It sounds like the stuff of science-fiction; computer-based systems that can learn behavior pattern and make predictions about future incidents in both the physical and virtual world. After all, just mentioning the term “artificial intelligence” typically conjures up thoughts of machines becoming self-aware and annihilating humankind vis-a-vis “The Terminator.” But while some may brush off the idea that security systems leveraging artificial intelligence or AI, for short, will ever come to fruition, the reality is they are already being implemented in a variety of applications.
Just last month, Armorway, which has patented an artificial intelligence platform that combines a variety of analytics with cognitive intelligence and deep machine learning, announced that it has received $2.5 million in funding from a variety of investors. The company, which has received support in the past from the University of Southern California, the Department of Homeland Security, Department of Defense and U.S. Army Research Office, said the money will help further develop its AI and prescriptive analytics solutions.
According to Armorway CEO and co-founder Zareh Baghdasarian, the company’s technology was created as a result of many of years research related to helping these aforementioned government entities better leverage data they had with more limited decision-making resources. Specifically, Baghdasarian says their goal was to develop a solution that would help these organizations be more proactive in their decision making towards security, planning, and other areas.
One thing that really differentiates the Armorway AI platform from anything else currently available in the marketplace is that it incorporates not just one or two different kinds of analytics, but a combination of four different types of analytics to provide users with a comprehensive risk picture including:
- Descriptive analytics that shows the user what has happened and provides them with tools, such as tables and charts, to help them actually visualize an incident.
- Diagnostic analytics that tells users why an incident happened and the Armorway platform that uses approaches like deep machine learning, regression analysis and other statistical tools to help them understand exactly what happened in their environment.
- Predictive analytics that uses the information provided by descriptive and diagnostic analytics to explain what happened and why, and to predict what’s going to happen in the future.
- Prescriptive analytics leverages tools, such as “Game Theory,” that can optimization, simulation and graph analysis to determine what an end user's best course of action is given that an adversary is trying to do similar things on the opposite site of the equation.
Armorway’s AI platform is also unique in that it can alert users to both physical and cyber threats. Because their solution actively integrates all of the data being generated within an organization, Baghdasarian says they can help end-users plan and prepare all types of risks – whether they be physical crimes committed on premises or a malicious insider looking to exfiltrate sensitive data.
“For example, if you see an event happening and there is an alarm that comes up that there is a possibility that something could happen, you’ve got to assign your resources for your countermeasures to combat that,” Baghdasarian says. “We would alert your countermeasure deployments according to the event on the alerts.”

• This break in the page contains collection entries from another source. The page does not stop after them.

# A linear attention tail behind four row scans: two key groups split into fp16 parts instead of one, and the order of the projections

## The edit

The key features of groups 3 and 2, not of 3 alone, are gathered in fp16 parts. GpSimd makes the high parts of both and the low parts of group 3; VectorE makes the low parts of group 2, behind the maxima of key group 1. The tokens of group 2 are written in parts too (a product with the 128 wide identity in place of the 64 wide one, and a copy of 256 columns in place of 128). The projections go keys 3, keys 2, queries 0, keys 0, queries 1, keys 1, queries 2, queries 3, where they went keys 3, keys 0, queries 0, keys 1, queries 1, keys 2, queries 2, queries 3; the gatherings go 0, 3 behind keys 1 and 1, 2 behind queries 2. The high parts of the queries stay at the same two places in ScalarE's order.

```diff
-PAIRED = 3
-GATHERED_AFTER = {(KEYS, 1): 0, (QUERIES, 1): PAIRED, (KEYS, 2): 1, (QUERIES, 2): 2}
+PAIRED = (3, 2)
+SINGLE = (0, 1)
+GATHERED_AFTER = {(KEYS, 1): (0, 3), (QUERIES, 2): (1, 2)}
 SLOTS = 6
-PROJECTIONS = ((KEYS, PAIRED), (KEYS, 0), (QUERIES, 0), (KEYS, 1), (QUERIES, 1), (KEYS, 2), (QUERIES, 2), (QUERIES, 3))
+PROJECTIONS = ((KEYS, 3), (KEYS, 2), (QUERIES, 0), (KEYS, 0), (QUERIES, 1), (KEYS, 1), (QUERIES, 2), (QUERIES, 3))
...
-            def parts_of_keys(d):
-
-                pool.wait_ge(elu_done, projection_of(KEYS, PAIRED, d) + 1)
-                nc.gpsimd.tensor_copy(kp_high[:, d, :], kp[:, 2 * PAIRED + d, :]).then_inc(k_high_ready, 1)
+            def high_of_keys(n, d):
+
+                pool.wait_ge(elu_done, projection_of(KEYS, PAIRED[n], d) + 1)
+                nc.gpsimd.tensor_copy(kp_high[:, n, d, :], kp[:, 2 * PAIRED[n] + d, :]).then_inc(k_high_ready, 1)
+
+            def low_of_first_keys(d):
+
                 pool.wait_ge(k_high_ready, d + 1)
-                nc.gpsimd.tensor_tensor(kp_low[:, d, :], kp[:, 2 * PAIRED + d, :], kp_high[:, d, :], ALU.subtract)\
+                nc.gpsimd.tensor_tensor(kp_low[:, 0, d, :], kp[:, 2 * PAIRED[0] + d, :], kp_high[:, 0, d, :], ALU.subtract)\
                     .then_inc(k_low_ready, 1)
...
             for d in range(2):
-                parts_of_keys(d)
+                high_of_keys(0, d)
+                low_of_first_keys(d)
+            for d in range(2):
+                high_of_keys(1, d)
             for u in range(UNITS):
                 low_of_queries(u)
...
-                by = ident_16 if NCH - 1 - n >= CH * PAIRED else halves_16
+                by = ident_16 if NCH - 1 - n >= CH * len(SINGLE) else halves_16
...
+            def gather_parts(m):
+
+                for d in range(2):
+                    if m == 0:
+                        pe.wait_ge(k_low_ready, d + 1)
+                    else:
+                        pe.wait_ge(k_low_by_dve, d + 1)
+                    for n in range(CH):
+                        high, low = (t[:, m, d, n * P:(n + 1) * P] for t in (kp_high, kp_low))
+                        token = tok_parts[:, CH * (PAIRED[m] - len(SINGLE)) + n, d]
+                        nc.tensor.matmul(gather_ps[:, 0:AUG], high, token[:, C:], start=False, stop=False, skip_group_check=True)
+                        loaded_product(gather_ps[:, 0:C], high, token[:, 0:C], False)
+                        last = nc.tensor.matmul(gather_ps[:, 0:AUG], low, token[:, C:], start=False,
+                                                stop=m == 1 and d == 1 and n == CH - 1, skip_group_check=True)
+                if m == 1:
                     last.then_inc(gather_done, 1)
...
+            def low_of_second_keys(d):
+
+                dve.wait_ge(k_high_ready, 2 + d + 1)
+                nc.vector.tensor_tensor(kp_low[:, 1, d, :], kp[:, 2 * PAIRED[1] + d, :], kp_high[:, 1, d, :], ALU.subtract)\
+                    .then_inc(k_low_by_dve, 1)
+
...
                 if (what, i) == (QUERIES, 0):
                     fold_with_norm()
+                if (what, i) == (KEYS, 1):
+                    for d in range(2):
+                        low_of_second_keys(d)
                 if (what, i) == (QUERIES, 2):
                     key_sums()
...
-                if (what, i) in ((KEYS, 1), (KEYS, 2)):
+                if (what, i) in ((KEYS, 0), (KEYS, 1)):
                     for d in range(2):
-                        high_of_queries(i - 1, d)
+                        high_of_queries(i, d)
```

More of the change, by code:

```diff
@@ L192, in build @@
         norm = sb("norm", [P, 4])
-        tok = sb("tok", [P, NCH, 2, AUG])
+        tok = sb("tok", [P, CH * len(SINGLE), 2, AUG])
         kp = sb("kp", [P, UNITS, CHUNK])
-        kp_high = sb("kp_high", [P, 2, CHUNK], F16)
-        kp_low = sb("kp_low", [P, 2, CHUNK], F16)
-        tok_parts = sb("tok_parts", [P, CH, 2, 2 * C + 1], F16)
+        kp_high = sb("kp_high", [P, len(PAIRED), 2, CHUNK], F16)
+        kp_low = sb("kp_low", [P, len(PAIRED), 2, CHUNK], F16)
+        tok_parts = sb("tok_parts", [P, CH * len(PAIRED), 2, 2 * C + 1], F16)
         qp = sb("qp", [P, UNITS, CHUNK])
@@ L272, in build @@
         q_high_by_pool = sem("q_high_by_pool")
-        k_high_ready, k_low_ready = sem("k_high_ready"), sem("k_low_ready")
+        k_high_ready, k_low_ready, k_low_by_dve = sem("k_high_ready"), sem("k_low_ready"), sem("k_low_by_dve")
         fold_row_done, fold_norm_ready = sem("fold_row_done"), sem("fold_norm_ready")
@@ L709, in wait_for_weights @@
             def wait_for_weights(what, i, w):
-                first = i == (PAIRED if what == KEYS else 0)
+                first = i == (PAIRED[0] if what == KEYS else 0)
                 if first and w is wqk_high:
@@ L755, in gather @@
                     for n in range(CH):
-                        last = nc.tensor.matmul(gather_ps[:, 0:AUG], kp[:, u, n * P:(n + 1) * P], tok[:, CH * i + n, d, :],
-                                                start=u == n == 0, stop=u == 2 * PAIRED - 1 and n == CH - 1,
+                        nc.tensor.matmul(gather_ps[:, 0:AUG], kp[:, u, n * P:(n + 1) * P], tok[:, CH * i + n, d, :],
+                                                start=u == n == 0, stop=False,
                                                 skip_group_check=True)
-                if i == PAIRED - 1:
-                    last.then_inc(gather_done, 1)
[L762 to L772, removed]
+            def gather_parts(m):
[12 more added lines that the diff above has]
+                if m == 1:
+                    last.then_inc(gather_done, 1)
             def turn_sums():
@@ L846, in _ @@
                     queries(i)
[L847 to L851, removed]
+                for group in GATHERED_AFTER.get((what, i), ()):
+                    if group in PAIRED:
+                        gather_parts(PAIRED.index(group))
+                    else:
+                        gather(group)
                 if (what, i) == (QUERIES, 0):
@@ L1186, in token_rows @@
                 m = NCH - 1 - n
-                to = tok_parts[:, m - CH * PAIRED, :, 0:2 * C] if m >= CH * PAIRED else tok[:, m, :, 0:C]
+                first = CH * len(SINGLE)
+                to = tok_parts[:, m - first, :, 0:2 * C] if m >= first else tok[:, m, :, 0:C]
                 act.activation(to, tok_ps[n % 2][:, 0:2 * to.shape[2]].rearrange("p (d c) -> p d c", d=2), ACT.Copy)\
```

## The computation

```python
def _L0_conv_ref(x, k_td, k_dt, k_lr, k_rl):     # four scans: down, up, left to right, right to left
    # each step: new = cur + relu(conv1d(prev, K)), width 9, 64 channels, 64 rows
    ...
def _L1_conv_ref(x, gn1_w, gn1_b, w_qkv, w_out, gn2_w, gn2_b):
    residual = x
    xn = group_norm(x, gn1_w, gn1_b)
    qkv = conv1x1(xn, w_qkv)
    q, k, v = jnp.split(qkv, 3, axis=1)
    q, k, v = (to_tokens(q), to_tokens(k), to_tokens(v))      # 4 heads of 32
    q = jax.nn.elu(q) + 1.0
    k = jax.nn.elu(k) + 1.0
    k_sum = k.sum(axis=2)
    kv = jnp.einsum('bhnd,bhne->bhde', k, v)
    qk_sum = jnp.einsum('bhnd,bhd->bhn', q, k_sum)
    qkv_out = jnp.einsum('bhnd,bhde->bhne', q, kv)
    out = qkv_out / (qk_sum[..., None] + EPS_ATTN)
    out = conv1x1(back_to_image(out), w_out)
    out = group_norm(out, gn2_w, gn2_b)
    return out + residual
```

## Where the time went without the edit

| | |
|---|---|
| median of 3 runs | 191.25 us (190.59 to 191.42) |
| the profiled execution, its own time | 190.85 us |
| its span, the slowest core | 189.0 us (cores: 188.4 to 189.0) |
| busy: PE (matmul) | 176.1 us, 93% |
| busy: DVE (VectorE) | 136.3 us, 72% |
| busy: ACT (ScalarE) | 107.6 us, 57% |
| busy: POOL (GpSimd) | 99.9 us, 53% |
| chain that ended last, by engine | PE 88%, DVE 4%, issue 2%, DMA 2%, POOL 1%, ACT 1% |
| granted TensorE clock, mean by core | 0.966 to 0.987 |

In addition, because they’ve discovered that end-users receive too many alerts as it is, Armorway’s software actually prioritizes them so that in the event of an investigation, they can look back to determine what alerts might have been the most relevant. Alternatively, in a real-time situation, end-users can observe these alerts as the system is making recommendations to see why it is suggesting they take a specific action.
When it comes to what the system is looking for in terms of nefarious behaviors, it really depends on the type of environment in which it is being asked to operate. For example, with regard to crimes committed on an educational campus, the software will look at all of the incidents that have been reported on the campus historically, where they have happened and what times they’ve happened combined with things such as class schedules and social media postings to see what factors can actually predict future crimes.
The system can also integrate with security sensors – surveillance cameras, access card readers, etc. – an end-user may have along with any types of analytics they provide.
“If there is an environment where they have cameras and video analytics installed we will integrate with that and then we will basically, according to their resource deployment, coordinate what needs to be monitored,” Baghdasarian adds. “Another area we integrate with currently is physical access door locks for employee screening, which is very critical in some environments where you only want certain employees to be at certain places at certain hours and you want to monitor their behavior. For example, if you have someone who comes to the office every day from 8 a.m. to 5 p.m. and then all of sudden they start coming in from 5 p.m. to 9 p.m., they probably don’t need to be there during that time. We integrate with the access logs and we consider that in our recommendations.”
The company already counts the U.S. Coast Guard, Federal Air Marshall Service, Los Angeles County Metropolitan Transportation Authority, as well as a variety of municipal and university police departments among its customers. Baghdasarian says they believe the software is not only applicable to law enforcement and government agencies but enterprises and critical manufacturing facilities as well.